Methods: We use application programming interfaces (API) to collect citation data from the preprint servers BioRxiv and MedRxiv, and from the medical bibliographic databases EMBASE, PubMed (Figure 1). We verify and clean the data. We apply deduplication algorithms to retain unique citations. We compared a rule-based algorithm using similarity scores with thresholds, a logistic regression model predicting duplicate status and a blended approach, where both were combined. We calculate similarity scores between titles, authors, journal names and other properties, using Longest Common Subsequence and other similarity indices. In a test-set of 2500 records from EMBASE and PubMed, with 220 duplicate and 2280 non-duplicate pairs, both the logistic regression prediction and the blended approach had a sensitivity of 100% and a specificity of 100%. Unique citations are retained and imported into a central database in ‘Research Electronic Data Capture’ (REDCap). Although primarily designed for data collection for clinical trials, the database allows tracking changes, has a conflict-resolution workflow, and allows API access. The database allows flexible data output, formatted as Research Information Systems (RIS) or Extensible Markup Language (XML), compatible with all citation managers.

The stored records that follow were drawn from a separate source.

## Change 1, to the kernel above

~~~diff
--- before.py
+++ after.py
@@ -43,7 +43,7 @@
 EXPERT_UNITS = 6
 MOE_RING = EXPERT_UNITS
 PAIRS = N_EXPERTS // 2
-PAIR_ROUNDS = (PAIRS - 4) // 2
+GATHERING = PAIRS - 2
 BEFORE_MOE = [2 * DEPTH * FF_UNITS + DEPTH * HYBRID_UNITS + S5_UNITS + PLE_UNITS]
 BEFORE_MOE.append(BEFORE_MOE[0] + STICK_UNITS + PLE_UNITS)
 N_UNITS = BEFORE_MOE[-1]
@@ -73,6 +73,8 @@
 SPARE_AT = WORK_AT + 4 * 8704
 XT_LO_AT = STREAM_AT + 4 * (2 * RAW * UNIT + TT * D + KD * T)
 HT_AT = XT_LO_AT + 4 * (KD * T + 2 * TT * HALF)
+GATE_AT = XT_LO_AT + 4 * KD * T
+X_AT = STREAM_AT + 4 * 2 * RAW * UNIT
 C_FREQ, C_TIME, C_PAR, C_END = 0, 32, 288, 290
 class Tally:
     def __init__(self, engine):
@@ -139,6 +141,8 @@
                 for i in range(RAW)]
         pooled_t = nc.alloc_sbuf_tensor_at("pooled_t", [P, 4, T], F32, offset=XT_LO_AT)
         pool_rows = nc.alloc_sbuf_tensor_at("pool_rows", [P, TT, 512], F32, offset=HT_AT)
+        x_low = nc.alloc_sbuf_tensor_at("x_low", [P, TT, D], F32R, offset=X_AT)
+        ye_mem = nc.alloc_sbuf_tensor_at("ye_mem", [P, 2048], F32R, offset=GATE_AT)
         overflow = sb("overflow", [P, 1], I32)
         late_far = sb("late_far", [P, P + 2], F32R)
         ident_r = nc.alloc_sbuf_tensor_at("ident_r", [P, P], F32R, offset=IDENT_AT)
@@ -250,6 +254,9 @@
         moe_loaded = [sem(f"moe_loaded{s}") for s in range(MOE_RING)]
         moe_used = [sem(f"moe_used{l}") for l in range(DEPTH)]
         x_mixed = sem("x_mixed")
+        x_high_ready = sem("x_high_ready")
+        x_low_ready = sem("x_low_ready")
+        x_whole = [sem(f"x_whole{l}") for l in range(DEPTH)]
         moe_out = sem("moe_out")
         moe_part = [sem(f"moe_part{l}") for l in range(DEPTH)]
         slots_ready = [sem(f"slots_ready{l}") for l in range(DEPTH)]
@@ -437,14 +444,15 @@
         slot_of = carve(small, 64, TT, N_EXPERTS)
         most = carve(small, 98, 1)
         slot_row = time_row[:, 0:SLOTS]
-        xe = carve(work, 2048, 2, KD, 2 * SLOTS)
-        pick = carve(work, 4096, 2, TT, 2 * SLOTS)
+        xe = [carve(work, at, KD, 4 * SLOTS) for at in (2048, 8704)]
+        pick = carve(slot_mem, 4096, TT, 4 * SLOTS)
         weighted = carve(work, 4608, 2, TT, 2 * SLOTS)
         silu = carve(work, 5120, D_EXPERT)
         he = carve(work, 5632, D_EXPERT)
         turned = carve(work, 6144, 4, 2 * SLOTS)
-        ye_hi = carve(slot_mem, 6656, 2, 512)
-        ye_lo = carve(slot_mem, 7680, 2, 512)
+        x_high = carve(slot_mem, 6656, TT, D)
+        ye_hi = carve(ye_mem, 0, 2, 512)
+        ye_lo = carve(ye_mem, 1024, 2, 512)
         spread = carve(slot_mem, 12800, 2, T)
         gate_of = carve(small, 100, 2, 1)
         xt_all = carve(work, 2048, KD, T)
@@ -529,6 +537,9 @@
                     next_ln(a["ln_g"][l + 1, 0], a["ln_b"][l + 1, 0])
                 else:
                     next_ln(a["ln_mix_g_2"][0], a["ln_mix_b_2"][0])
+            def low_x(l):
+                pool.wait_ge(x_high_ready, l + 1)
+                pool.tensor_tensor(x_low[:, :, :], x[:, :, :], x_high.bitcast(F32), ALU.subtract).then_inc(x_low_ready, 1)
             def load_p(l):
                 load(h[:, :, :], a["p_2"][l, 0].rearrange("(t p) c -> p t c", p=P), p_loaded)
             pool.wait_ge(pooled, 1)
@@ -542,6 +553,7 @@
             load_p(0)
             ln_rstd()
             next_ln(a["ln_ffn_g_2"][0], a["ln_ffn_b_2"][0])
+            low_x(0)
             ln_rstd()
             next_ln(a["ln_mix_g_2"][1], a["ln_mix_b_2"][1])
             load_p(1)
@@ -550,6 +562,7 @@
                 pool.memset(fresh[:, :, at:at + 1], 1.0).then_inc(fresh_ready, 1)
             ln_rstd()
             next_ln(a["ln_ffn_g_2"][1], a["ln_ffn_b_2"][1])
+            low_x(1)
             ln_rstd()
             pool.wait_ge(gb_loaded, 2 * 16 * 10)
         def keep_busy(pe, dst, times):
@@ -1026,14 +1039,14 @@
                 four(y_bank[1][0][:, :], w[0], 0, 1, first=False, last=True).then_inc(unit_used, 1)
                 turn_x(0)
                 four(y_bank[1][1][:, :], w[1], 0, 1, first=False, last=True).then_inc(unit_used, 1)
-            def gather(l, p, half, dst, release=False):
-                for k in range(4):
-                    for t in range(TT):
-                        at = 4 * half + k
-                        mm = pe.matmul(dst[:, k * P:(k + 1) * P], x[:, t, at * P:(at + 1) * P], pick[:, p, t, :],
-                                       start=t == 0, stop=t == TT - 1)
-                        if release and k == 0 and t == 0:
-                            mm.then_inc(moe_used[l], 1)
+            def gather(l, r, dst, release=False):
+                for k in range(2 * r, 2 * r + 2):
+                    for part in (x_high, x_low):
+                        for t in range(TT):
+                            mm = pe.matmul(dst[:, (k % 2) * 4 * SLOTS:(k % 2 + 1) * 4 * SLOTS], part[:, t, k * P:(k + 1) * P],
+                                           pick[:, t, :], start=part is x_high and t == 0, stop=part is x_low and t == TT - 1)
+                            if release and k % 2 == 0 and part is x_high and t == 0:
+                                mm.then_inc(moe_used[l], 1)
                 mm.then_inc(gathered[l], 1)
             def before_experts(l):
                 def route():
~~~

Results: The LSR system allows us to optimize our workflow. We receive daily new deduplicated citations from different sources. Using a central database, in which we screen and extract data, we can create dynamic content that allows rapid updating of figures, tables and other output. Indexed citations are distributed for screening and verification to a crowd; online tools are used to allow rapid screening and verification.

Conclusions: LSRs in an emerging outbreak allow us to keep up with the evidence, however, poses unique challenges.